Unique Tale Online ~竜人少女(?)の珍道中~   作:姫河ハヅキ

52 / 53
第四十七話 ·····················これって本当にメイド服?

「スノウちゃ〜ん。私が渡した服は〜?」

 

「······バレたか」

 

「逆になんでバレないと思ったのかしら〜?」

 

 お風呂から上がって現在は船のデッキ。お腹を空かせたリル達やおじさんなど、全員分の昼食を作ろうとしている所だ。

 エメロアがポーチから出した調理セット(キッチン)を展開し、調理を開始しようとした時にアルマさんに指摘された。

 なぜ、メイド服(ビキニ型)を着ないのか、と。 

 メイド服に着替えずにしれっといつもの巫女服に着替えていたボクはため息を吐く。

 

「はぁ、着ればいいんでしょ。着れば」

 

「そうよ〜。あ、これ報酬の250万ゴルドね〜」

 

「·········おぉ」

 

 アルマさんの着せ替え人形になるバイトは、金策としては最上級と思われる。·········撮影無し、外出無しの条件なら、積極的に受けてもいいかもしれない。余程露出が多い時は報酬額を思いっきり釣り上げる予定だが。
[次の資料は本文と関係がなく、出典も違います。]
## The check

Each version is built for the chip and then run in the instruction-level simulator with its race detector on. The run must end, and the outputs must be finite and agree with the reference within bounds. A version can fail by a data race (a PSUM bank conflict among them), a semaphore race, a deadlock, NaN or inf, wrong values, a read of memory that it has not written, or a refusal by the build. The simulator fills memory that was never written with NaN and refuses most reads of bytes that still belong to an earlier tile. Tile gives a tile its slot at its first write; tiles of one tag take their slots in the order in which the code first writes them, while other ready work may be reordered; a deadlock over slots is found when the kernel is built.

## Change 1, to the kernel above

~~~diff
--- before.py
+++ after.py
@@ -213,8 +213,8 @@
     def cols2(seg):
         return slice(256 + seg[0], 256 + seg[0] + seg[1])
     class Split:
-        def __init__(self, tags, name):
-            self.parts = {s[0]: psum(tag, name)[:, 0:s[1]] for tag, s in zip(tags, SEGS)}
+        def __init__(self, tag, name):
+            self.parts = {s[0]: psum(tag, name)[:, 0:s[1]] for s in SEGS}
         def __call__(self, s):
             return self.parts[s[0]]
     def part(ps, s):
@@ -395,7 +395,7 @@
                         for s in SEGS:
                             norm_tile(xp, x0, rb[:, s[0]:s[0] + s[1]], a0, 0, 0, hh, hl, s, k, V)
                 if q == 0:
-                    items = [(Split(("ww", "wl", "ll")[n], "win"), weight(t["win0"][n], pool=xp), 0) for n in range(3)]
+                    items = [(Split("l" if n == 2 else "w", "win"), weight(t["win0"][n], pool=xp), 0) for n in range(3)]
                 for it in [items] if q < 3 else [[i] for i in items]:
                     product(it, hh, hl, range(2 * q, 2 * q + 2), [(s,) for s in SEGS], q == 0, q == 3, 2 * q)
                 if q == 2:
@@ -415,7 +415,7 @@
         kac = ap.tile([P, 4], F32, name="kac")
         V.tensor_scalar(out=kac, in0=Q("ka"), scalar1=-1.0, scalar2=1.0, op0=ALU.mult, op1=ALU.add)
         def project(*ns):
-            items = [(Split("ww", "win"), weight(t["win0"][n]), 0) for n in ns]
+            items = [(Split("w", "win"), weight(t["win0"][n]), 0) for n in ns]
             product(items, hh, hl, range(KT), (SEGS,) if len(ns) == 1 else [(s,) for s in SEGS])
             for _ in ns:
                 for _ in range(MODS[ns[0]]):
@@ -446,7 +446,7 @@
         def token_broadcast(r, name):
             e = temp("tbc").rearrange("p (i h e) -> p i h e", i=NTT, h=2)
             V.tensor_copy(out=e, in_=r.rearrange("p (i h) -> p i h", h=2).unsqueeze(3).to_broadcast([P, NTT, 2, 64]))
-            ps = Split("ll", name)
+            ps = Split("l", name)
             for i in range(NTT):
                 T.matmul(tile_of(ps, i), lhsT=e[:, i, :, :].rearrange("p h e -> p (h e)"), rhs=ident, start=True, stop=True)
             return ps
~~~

 お金をストレージに収納し、代わりにメイド服を取り出したボクは、メイド服の性能を見て固まる。

 

究極のメイド服

メイド服の頂点にして極致。

神衣には届かないが、デミゴッズクラスの装備品。

全ステータス+3110(メイド)

付与スキル:メイドの嗜み、メイド式歩法、熱変動完全耐性、自動修復、メイド式暗器術、変形

 

 ·····················これって本当にメイド服?

 ステータス補正高すぎない!?語呂合わせなんてネタ装備的な数字なのに高すぎない!?あと、スキルがメイドらしくないんだけど!? 

 前四つはともかく、後ろ二つはメイド服には必要ない機能だよね?

 一旦落ち着いて全スキルをチェック。

 

メイドの嗜み

メイド服からストレージ内のアイテムを取り出すスキル。「家事に関係する」と装備者が認識しているアイテムでないと取り出せないが、ストレージ使用不能空間、魔法無効化空間でもこのスキルには影響を及ぼさない。
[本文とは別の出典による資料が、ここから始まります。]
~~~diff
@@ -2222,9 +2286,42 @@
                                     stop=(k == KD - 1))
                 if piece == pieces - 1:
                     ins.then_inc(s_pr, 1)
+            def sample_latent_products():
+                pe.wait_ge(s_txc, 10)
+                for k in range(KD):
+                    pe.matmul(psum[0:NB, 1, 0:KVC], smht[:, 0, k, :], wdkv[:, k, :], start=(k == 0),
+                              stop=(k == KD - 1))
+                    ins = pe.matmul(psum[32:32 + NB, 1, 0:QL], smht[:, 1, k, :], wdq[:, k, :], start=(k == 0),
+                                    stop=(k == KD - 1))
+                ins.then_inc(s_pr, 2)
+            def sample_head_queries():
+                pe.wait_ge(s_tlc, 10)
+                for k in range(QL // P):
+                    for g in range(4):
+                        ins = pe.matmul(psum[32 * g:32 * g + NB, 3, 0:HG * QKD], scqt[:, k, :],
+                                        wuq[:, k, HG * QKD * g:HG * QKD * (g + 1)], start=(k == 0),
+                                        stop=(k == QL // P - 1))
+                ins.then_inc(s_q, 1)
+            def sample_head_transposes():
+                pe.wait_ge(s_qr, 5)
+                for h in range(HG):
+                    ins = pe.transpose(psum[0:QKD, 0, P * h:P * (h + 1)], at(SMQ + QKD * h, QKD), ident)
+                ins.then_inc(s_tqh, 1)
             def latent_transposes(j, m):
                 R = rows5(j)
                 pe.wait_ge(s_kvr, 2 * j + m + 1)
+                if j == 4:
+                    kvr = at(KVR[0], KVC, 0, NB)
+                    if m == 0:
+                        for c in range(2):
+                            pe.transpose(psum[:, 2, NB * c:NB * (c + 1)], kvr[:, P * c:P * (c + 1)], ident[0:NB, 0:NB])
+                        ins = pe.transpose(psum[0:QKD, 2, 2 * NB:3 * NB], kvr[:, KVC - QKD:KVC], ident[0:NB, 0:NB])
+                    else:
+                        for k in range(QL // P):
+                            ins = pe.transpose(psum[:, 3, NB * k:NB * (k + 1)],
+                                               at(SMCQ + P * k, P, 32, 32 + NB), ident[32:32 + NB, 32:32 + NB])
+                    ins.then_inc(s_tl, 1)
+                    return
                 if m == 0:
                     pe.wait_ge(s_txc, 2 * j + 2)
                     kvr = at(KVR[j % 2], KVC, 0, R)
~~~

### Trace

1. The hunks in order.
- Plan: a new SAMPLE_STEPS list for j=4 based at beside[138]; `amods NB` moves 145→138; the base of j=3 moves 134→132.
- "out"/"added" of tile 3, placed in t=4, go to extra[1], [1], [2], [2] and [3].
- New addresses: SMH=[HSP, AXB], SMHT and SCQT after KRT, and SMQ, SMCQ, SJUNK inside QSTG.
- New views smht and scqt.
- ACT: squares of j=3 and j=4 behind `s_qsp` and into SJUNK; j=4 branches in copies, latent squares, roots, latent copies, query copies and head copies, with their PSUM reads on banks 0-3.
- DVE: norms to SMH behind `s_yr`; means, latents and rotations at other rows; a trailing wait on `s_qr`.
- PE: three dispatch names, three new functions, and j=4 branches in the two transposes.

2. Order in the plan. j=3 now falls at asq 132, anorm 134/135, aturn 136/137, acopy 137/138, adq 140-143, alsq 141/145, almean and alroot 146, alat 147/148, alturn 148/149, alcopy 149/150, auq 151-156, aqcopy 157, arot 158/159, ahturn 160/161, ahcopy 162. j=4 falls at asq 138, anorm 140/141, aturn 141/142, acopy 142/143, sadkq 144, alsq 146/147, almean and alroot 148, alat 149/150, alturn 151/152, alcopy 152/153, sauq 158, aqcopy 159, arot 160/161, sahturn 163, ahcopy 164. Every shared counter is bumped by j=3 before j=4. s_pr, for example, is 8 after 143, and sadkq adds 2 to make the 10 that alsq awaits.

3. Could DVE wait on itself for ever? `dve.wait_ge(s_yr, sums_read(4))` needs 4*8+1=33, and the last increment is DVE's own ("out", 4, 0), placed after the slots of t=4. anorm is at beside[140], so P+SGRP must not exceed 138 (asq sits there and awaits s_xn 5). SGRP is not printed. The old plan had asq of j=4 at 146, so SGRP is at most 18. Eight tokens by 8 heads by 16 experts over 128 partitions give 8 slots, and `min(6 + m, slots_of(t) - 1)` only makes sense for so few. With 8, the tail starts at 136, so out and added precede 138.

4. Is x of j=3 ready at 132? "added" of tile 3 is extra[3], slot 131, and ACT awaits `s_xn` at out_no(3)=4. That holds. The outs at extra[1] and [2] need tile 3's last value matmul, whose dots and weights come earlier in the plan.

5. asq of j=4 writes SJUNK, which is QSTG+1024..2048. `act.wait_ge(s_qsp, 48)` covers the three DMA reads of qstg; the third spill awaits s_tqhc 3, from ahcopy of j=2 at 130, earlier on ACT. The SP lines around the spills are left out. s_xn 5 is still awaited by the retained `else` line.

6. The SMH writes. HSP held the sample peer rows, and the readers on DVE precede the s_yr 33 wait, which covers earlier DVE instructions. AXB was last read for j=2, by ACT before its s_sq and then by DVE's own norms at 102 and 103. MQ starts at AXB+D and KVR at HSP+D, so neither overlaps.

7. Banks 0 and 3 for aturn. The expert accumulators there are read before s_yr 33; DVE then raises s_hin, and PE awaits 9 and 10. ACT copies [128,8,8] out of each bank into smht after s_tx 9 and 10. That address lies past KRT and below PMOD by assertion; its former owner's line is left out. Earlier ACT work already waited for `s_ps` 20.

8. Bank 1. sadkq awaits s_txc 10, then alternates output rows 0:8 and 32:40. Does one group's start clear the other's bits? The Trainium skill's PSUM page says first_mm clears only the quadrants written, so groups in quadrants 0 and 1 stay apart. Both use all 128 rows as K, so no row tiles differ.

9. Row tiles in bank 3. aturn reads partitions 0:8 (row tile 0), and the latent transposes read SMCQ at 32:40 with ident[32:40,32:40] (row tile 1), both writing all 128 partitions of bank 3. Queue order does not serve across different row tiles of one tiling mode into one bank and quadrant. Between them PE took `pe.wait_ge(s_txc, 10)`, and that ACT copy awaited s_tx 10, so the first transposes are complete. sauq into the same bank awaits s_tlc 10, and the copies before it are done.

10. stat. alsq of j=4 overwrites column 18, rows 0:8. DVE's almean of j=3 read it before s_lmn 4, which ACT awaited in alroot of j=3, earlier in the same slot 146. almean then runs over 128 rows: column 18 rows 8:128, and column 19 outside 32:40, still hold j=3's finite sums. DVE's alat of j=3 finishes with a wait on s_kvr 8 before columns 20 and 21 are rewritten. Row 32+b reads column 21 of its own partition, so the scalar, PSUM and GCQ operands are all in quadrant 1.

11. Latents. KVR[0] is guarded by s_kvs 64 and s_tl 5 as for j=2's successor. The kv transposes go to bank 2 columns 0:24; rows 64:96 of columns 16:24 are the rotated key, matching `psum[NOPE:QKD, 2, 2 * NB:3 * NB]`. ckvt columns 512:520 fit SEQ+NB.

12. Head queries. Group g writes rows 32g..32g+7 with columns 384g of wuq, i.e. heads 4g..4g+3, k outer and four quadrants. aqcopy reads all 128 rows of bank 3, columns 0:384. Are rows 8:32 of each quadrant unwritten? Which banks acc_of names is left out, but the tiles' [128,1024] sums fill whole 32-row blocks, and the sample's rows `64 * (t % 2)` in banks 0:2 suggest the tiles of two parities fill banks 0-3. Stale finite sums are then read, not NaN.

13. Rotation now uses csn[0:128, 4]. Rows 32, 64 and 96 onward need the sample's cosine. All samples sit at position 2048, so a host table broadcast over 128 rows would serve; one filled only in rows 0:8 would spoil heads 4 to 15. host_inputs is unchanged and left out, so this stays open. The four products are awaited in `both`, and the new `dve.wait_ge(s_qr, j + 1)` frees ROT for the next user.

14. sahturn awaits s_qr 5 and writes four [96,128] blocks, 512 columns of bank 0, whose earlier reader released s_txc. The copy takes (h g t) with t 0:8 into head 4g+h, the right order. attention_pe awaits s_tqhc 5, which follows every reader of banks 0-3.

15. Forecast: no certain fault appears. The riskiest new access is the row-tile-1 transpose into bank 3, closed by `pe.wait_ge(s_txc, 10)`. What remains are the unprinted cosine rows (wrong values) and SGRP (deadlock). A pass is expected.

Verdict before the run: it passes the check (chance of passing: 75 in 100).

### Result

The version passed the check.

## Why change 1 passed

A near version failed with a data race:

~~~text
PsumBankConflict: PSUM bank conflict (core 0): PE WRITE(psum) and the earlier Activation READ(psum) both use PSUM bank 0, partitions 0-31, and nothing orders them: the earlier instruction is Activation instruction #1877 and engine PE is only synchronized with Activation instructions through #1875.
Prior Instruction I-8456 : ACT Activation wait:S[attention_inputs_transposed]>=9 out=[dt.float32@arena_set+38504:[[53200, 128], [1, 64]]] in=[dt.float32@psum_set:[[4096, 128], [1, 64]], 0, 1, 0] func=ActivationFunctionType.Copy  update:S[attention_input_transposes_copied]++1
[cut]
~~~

詠唱文『備えあれば(こんなことも)憂いなし(あろうかと)

 

 ······マジか。取り出すことのできるアイテムが限られてるけど、どこでも取り出せるのは強い。ボクが『家事に関係している』って思ってれば武器とかでも取り出せるのか、一度試しておこう。

 

メイド式歩法

メイドならば、可能な限り、静かにかつ高速で動くことができなければならない。この歩法を極めた者は、無音で音速を超えることもできるだろう。

 

 なんでっ!?メイドさんにそこまでの隠密性と速度はいらないよ!?いや、うるさくていいって言ってるんじゃないけどさ!?

 

熱変動完全耐性

このメイド服を着ていれば、夏でも冬でも、火山でも氷山でも、いつでもどこでも快適。

 

 あ、これは素直に嬉しい。

 

自動修復

どれだけ破損しようと、使用者や空気中の魔力を吸収して修復する。それに加え、破損前より耐久度が上がり、新たな機能が発生することも。

 

 ······新たな機能が発生って、何?これメイド服じゃなくて服の姿をした生物とか言わないよね?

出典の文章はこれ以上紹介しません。